Greece: From Holiday Paradise to Debt Hell
After 2008, Greece was crowned “Europe’s debt-ridden child.”
Debt soared so high that economists began to suspect the nation’s math teachers.
One bailout after another followed.
Retirement age was raised, salaries slashed.
Still, the Greek people danced in the streets.
Greece: “Yes, we’re in the EU, but our calculators still run on drachmas.”
Japan: Inflation Lovers Anonymous
While the rest of the world says “inflation is terrible,”
Japan goes: “If only we had a bit more inflation to love!”
For 30 years, they’ve battled deflation—prices don’t rise; sometimes they fall.
Why spend today when things will be cheaper tomorrow?
The Central Bank: “We cut interest to zero!”
The people: “Nice.

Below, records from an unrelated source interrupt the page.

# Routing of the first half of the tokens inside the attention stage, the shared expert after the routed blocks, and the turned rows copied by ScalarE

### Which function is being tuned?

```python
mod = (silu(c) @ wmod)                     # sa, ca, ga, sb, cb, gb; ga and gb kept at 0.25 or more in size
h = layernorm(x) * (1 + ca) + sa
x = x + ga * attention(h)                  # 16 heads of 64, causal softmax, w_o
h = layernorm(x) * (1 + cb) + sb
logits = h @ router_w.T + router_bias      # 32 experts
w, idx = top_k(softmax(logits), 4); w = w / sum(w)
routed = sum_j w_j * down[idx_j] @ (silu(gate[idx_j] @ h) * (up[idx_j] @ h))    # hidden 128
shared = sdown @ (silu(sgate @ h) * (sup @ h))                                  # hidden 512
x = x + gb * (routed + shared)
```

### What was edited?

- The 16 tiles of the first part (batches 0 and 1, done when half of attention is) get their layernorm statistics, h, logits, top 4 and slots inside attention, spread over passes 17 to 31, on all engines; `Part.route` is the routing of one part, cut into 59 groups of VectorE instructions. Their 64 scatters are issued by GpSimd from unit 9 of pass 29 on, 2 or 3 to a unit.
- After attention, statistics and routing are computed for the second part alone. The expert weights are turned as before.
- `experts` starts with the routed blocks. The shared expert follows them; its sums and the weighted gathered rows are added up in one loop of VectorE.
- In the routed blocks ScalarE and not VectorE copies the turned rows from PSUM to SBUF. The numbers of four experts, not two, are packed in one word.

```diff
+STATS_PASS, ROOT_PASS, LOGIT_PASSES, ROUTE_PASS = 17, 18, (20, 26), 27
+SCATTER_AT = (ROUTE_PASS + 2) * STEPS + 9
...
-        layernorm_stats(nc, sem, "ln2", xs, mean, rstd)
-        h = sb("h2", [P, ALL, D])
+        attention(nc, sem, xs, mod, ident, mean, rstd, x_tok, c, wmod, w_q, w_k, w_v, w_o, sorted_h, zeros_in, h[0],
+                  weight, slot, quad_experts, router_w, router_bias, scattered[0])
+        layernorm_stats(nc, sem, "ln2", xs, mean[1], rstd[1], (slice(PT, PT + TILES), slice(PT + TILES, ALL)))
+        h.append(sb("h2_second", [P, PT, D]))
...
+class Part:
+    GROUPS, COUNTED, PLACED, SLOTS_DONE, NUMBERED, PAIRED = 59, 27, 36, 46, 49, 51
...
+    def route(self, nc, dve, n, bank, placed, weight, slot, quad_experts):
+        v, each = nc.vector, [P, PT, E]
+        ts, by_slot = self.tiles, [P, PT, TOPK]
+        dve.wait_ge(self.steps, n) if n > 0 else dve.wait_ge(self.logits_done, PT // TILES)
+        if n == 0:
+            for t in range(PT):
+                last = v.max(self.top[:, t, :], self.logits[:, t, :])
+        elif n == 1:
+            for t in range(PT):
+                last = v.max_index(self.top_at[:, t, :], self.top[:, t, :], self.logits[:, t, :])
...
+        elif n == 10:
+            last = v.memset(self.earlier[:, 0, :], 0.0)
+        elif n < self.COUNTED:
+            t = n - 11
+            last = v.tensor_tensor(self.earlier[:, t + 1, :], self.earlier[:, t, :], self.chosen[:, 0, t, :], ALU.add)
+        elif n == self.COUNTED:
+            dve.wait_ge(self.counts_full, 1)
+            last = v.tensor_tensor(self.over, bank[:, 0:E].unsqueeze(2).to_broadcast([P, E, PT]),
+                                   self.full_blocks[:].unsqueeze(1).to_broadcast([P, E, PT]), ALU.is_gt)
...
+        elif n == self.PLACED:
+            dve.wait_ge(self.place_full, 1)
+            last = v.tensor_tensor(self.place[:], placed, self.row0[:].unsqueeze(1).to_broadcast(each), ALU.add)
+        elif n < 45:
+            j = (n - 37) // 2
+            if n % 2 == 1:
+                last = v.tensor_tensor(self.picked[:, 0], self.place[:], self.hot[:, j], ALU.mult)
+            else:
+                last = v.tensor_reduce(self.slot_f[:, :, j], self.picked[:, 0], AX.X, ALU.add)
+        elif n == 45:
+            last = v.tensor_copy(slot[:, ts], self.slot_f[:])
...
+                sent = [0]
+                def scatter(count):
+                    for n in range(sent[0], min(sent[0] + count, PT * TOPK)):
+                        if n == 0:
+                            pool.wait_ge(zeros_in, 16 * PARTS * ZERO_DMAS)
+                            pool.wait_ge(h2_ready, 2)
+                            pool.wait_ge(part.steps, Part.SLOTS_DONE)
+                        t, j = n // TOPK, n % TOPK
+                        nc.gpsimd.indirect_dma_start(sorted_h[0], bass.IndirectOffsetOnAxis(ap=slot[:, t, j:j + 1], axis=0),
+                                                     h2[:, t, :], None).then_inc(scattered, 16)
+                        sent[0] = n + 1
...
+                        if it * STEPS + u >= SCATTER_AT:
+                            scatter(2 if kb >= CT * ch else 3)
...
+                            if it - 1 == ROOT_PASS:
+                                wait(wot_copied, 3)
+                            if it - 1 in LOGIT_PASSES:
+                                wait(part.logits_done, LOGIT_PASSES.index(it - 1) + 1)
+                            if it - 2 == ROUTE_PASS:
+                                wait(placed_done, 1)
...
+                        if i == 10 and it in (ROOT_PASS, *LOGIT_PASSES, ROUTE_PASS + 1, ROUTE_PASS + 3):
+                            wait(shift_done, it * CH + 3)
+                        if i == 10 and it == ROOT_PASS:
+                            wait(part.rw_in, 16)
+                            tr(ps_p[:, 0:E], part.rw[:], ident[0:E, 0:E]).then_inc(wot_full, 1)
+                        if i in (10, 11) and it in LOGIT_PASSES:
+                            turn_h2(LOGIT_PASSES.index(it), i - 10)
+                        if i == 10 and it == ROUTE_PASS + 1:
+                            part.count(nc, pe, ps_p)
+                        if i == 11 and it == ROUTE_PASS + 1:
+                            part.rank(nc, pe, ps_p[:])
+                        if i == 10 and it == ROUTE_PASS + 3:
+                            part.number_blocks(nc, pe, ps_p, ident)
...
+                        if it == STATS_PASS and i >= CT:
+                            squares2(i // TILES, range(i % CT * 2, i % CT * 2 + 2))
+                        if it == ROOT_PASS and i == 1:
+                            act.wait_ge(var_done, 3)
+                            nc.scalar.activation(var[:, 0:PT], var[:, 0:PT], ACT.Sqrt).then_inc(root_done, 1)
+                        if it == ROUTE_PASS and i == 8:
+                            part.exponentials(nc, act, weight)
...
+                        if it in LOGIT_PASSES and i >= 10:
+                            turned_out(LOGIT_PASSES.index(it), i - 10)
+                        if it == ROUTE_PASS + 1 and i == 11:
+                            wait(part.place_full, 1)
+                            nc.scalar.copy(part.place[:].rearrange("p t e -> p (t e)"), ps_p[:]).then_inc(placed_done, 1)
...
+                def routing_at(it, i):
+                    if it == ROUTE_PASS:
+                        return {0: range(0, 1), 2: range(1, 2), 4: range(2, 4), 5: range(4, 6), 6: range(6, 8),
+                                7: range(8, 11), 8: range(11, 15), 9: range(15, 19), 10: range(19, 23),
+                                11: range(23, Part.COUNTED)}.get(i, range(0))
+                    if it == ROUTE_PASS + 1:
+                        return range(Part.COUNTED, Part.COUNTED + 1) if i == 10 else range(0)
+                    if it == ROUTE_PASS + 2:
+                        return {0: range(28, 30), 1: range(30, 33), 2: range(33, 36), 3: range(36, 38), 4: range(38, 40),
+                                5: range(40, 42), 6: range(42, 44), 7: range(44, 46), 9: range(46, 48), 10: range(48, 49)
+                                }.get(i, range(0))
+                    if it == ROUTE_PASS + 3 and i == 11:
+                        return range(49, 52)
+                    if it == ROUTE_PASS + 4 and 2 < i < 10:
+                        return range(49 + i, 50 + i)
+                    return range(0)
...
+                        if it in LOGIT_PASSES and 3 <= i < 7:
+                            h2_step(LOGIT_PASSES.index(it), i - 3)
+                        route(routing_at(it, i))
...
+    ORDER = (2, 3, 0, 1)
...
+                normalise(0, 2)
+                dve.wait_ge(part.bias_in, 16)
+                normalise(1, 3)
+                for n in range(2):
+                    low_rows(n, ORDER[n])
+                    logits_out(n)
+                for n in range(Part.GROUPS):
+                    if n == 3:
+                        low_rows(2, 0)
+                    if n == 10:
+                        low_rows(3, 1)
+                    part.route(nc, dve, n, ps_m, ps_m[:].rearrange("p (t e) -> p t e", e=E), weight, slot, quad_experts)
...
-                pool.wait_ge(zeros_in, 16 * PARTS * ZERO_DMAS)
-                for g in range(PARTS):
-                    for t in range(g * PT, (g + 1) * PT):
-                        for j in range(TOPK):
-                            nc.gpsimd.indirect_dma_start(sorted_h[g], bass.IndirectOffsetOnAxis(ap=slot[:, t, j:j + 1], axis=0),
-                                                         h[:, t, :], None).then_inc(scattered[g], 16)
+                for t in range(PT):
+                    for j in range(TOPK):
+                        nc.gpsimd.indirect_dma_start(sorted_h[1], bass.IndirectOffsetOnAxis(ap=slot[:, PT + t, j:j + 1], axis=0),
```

Let’s wait for even lower prices.”
The government: “Here’s money with negative interest!”
The Japanese citizen: “Thanks, but I’m loyal to my piggy bank.”
Japan has invented a new model of economic growth:
A slow but steady decline.
Final Words
What’s the common thread in all these examples?
Economies detached from reality.
Policies driven by slogans, not science.
Governments that refuse to admit mistakes and send the bill to the people.
And the result?
Inflation, currency crises, unemployment, uncertainty.
The world today is governed by “economic chefs” who cook with guesswork instead of data.
But every bad prescription has a side effect—
Some cause joblessness, others trigger currency meltdowns.
Still, they insist:
“We have the cure!”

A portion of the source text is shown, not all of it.